We also need to be able to rely on the data itself.  Whilst the ‘garbage in’, ‘garbage out’ rule will always apply, it’s critical that our back-end cannot itself introduce inaccuracy, such as by partially uploading updates.

The old-fashioned relational database achieved this by ‘locking down’ all related data until a given update had been successfully uploaded. This approach worked fairly well, but at a cost of scalability as it creates a threshold beyond which you can’t speed up the rate at which data is up or downloaded. Thus a truly scalable architecture needs to have an alternative approach to ensuring data consistency. Many approaches to combining consistency and scalability involve a heinously complex architecture, which in turn compromise the desired attributes of speed and reliability.  So if you’re someone who likes to buy and eat your cake, make sure your chosen technology can deliver everything your business needs without any hidden compromises.


Going back to digestion, it’s been proven that our guts play a front-line role in our body’s immune defence.  We’ve yet to work out the prescription for optimal performance, but we know that the more diverse the flora harbouring in our guts, the better shape we’ll be in to shake off whatever challenge our environment throws at us.

We also need an IT infrastructure that can rise to unexpected challenges…The fact is that a typical IT backbone will last 20,30 years – maybe more.  That’s a horizon over which the only certainty is that your business will change in ways you can’t even imagine today.

To respond and stay ahead of the game, we need to be able swiftly to iterate, to build new capability at pace, to experiment and to adjust.
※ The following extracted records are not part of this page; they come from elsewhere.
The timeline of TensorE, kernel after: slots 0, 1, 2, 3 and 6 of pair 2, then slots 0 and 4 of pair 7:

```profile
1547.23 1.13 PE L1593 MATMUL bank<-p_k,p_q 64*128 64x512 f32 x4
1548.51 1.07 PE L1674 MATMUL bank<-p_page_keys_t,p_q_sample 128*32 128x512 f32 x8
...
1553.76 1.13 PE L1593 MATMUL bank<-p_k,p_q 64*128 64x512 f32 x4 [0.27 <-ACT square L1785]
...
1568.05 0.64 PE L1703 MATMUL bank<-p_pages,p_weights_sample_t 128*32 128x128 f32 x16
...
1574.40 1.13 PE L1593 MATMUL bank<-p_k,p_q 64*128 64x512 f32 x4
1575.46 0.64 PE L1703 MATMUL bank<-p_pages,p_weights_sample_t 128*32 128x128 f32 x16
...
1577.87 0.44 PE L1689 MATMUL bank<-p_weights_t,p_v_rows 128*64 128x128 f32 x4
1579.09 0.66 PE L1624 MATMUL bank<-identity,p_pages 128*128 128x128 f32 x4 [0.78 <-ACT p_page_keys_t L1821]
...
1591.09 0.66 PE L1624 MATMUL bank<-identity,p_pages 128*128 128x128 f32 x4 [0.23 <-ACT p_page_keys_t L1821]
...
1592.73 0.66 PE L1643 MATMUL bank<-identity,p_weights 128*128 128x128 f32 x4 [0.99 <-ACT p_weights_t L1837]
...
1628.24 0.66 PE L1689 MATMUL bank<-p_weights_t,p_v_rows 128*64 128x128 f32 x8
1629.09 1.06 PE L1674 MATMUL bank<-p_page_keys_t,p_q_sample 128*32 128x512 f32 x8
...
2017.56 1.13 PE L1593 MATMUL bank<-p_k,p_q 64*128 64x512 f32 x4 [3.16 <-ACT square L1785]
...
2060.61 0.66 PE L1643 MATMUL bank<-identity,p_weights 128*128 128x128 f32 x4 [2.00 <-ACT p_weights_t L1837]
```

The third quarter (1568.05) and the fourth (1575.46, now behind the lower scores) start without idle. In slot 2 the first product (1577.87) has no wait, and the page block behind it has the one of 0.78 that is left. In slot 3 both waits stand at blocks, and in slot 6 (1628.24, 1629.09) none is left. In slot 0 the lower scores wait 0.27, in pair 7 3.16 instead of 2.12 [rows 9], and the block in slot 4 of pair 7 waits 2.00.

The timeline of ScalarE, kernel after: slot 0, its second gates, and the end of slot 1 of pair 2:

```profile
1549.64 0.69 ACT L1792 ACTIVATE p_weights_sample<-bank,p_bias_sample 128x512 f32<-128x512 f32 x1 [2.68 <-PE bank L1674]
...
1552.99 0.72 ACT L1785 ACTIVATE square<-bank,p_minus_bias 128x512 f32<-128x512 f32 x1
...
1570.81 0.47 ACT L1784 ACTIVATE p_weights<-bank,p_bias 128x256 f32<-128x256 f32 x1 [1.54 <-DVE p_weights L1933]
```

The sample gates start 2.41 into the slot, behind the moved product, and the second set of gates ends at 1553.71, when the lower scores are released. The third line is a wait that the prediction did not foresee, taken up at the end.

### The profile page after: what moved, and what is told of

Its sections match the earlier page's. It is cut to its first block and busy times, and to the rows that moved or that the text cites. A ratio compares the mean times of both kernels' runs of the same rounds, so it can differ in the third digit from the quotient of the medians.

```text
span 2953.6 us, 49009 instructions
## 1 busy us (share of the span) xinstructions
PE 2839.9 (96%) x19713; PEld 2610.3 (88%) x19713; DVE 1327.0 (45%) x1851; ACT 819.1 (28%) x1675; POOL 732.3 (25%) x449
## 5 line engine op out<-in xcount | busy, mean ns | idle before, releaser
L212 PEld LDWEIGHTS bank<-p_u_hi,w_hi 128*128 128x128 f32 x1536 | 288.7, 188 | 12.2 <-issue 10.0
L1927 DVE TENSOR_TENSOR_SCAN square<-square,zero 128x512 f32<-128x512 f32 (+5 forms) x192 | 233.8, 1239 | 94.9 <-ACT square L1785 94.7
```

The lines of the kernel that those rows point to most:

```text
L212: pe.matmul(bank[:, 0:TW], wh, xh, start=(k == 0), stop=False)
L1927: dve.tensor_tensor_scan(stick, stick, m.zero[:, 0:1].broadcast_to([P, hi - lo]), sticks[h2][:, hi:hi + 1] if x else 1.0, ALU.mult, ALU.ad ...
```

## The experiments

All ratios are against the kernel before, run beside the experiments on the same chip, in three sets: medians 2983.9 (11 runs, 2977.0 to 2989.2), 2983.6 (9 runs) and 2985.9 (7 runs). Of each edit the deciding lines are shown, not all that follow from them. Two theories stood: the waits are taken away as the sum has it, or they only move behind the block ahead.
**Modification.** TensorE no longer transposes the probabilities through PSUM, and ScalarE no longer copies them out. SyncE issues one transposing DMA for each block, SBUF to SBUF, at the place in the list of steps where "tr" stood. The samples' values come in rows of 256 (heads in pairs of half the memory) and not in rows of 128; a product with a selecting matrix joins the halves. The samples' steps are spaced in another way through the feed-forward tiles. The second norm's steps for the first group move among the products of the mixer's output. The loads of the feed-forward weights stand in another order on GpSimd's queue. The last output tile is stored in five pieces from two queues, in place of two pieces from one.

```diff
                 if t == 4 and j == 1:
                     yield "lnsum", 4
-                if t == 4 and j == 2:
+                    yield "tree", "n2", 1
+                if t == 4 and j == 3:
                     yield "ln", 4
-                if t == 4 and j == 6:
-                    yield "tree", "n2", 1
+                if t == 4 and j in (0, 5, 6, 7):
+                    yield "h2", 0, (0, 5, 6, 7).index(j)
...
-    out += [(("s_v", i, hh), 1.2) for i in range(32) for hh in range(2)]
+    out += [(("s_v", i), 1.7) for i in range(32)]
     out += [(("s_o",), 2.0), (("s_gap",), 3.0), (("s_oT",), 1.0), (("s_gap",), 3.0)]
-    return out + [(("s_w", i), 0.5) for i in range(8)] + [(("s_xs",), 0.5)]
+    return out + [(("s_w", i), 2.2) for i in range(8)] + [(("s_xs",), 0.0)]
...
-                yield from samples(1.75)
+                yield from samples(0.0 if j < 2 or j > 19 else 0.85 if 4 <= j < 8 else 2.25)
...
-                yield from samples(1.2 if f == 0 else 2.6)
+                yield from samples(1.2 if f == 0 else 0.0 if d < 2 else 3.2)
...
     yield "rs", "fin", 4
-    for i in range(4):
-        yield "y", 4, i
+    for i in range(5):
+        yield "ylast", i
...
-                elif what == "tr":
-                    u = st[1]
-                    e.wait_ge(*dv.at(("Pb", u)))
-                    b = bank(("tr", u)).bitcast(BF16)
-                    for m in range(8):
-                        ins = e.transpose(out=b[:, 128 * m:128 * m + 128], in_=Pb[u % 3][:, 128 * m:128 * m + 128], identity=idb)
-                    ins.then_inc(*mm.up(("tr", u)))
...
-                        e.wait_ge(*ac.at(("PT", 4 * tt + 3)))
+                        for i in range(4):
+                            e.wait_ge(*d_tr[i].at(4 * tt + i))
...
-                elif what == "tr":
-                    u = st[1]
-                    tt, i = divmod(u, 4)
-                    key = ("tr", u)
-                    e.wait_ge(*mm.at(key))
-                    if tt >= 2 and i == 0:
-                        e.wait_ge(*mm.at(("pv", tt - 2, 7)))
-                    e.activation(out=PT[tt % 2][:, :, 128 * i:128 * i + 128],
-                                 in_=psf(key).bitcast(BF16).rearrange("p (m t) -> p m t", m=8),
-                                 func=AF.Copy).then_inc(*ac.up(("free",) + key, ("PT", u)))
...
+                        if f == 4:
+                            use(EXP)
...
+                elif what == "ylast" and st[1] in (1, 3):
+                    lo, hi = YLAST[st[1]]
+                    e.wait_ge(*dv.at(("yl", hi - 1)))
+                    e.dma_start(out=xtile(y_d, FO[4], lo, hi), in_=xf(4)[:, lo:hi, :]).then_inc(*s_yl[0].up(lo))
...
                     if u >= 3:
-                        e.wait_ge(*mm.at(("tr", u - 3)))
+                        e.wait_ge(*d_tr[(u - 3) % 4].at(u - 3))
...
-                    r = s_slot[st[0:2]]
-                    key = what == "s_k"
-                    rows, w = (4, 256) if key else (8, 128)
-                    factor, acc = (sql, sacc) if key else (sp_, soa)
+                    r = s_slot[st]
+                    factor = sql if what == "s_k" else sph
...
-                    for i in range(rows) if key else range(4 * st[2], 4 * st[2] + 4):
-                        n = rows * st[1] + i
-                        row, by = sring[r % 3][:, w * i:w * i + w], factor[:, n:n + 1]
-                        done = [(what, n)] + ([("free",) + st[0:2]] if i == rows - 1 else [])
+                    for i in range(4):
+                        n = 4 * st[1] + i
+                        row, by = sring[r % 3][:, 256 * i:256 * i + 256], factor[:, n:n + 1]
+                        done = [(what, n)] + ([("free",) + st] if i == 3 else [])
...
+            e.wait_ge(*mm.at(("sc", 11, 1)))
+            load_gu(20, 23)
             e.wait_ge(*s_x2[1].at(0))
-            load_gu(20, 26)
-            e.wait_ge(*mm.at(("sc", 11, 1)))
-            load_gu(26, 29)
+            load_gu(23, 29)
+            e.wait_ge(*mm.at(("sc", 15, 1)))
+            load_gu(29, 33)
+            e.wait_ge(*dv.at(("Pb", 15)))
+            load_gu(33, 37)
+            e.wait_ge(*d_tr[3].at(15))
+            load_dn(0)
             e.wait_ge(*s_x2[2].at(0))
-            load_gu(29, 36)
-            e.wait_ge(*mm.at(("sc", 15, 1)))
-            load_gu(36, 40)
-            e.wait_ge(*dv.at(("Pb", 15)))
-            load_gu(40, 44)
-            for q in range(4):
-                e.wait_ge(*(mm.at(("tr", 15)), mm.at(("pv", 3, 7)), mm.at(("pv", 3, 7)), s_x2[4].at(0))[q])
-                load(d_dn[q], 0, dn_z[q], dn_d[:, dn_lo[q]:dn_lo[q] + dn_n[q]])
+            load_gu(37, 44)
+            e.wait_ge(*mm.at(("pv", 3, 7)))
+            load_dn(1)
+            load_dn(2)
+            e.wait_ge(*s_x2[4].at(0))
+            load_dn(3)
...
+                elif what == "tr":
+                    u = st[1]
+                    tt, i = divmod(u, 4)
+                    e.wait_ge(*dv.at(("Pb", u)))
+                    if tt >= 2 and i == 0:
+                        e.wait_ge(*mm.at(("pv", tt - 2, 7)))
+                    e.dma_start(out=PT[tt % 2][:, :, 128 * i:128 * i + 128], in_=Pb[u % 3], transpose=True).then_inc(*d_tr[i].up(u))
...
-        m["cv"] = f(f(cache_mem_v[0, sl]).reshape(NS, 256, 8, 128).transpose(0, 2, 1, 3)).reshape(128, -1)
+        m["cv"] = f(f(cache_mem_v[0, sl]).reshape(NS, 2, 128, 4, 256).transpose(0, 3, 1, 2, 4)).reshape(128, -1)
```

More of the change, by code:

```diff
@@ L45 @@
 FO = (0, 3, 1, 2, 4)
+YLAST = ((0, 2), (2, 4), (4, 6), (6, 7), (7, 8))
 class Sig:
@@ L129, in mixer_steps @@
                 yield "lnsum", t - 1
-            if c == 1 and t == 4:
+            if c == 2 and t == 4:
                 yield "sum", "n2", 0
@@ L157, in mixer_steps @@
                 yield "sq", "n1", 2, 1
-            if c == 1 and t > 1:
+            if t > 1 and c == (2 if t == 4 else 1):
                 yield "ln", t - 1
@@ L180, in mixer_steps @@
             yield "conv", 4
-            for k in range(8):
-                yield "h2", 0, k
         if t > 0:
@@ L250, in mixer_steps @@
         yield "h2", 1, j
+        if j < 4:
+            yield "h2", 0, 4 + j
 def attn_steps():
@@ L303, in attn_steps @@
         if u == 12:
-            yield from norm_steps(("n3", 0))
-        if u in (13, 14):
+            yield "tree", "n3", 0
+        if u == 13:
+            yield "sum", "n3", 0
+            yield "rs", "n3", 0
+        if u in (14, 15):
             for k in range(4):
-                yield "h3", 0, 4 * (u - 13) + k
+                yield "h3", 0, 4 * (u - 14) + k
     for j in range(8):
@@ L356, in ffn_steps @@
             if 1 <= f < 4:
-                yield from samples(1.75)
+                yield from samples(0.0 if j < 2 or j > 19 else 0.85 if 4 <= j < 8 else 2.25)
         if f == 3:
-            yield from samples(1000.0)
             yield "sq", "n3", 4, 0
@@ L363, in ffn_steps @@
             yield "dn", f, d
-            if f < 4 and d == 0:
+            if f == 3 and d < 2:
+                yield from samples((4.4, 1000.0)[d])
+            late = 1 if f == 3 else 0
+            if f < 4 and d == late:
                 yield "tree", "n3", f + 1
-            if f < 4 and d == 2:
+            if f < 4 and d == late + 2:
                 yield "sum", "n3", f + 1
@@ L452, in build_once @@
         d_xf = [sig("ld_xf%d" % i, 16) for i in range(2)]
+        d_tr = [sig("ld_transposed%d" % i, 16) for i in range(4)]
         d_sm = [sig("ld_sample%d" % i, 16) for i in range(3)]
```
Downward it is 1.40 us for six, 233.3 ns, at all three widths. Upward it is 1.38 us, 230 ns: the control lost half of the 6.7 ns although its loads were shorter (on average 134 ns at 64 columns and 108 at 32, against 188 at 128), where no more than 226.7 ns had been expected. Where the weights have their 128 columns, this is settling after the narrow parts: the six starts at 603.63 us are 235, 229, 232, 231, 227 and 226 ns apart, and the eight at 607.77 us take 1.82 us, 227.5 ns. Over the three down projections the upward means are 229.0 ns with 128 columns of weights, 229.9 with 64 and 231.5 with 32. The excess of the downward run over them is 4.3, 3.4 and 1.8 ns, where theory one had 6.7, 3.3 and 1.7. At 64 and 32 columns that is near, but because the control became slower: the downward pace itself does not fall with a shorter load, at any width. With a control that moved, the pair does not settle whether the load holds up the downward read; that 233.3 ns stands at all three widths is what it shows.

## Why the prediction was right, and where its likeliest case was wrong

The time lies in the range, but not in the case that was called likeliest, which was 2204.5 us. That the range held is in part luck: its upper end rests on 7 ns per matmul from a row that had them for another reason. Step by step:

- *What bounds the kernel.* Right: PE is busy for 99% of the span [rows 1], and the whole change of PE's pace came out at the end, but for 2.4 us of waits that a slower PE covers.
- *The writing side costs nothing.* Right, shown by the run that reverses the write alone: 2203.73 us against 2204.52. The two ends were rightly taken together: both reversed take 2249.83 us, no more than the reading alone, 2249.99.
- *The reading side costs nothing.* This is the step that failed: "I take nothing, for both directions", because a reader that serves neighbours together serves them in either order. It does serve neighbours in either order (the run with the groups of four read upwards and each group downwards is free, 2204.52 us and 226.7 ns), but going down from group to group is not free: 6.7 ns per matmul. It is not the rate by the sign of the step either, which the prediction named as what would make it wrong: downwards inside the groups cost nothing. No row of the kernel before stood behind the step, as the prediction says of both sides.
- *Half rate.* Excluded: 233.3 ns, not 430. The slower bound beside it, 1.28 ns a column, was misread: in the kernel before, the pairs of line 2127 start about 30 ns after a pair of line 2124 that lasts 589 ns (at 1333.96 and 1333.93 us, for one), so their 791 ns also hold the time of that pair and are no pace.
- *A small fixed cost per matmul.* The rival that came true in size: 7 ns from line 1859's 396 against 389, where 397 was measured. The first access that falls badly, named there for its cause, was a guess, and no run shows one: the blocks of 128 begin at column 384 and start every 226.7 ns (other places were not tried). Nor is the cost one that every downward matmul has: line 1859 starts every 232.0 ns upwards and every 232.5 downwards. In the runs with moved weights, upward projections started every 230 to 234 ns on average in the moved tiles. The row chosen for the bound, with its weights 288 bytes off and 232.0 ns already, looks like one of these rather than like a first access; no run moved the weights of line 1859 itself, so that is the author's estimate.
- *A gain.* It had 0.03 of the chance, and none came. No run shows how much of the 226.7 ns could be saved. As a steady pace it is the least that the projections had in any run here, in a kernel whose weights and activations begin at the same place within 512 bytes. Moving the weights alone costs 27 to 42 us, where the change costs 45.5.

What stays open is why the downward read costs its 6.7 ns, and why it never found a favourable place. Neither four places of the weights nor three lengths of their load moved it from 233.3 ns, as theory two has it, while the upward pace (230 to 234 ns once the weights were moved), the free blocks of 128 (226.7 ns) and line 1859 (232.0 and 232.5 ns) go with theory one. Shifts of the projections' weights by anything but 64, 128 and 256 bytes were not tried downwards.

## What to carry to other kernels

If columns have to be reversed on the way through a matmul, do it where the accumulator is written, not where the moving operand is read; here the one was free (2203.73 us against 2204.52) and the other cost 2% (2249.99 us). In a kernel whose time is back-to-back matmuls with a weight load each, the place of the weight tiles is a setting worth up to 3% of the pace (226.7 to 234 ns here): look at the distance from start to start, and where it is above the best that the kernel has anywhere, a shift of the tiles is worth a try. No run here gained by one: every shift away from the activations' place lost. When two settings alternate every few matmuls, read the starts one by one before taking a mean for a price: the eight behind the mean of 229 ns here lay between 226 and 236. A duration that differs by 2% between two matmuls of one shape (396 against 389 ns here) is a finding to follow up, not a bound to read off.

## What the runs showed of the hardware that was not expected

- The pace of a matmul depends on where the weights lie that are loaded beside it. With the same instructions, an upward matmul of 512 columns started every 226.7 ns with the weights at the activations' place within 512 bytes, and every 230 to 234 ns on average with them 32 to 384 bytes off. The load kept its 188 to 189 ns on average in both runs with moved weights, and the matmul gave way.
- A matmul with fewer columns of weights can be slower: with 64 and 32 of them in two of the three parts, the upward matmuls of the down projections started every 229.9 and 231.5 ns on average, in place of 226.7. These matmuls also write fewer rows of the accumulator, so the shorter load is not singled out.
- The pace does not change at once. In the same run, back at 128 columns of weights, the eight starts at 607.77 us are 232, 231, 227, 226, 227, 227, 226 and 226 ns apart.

This means we need a back-end that abstracts away the technical complexity  and makes it easy build innovative new functionality rapidly, with only light technical involvement.

And what happens when you marry this with a great front-end?

Businesses, markets, industries are moving faster than ever. With the right front-end tools sitting on a robust back-end, you will be on the pulse of what’s going on internally and externally, ready to act swiftly. Within a few simple clicks a well-designed front-end will allow you craft your data with finesse to extract the information you need, whilst the back-end will do the heavy lifting behind the scenes.

There are efficiency and productivity gains too:  Consolidating into one single, all powerful grid which combines the tools needed at the front-end to make use of data effectively saves time and money.  In place of multiple different tools, each with separate licence fees, maintenance and training requirements, a unified front end enables rapid analysis and response across systems to the data flowing through them,  allowing users to respond fast and appropriately to what data is really telling them.

This is why Cyoda, a leading provider of scalable back-end technology and Adaptable Tools, a market leading Data Grid for Financial institutions have chosen to work together.  Moving and mining data in a fully integrated solution which can help firms use the past and present to make the future their own.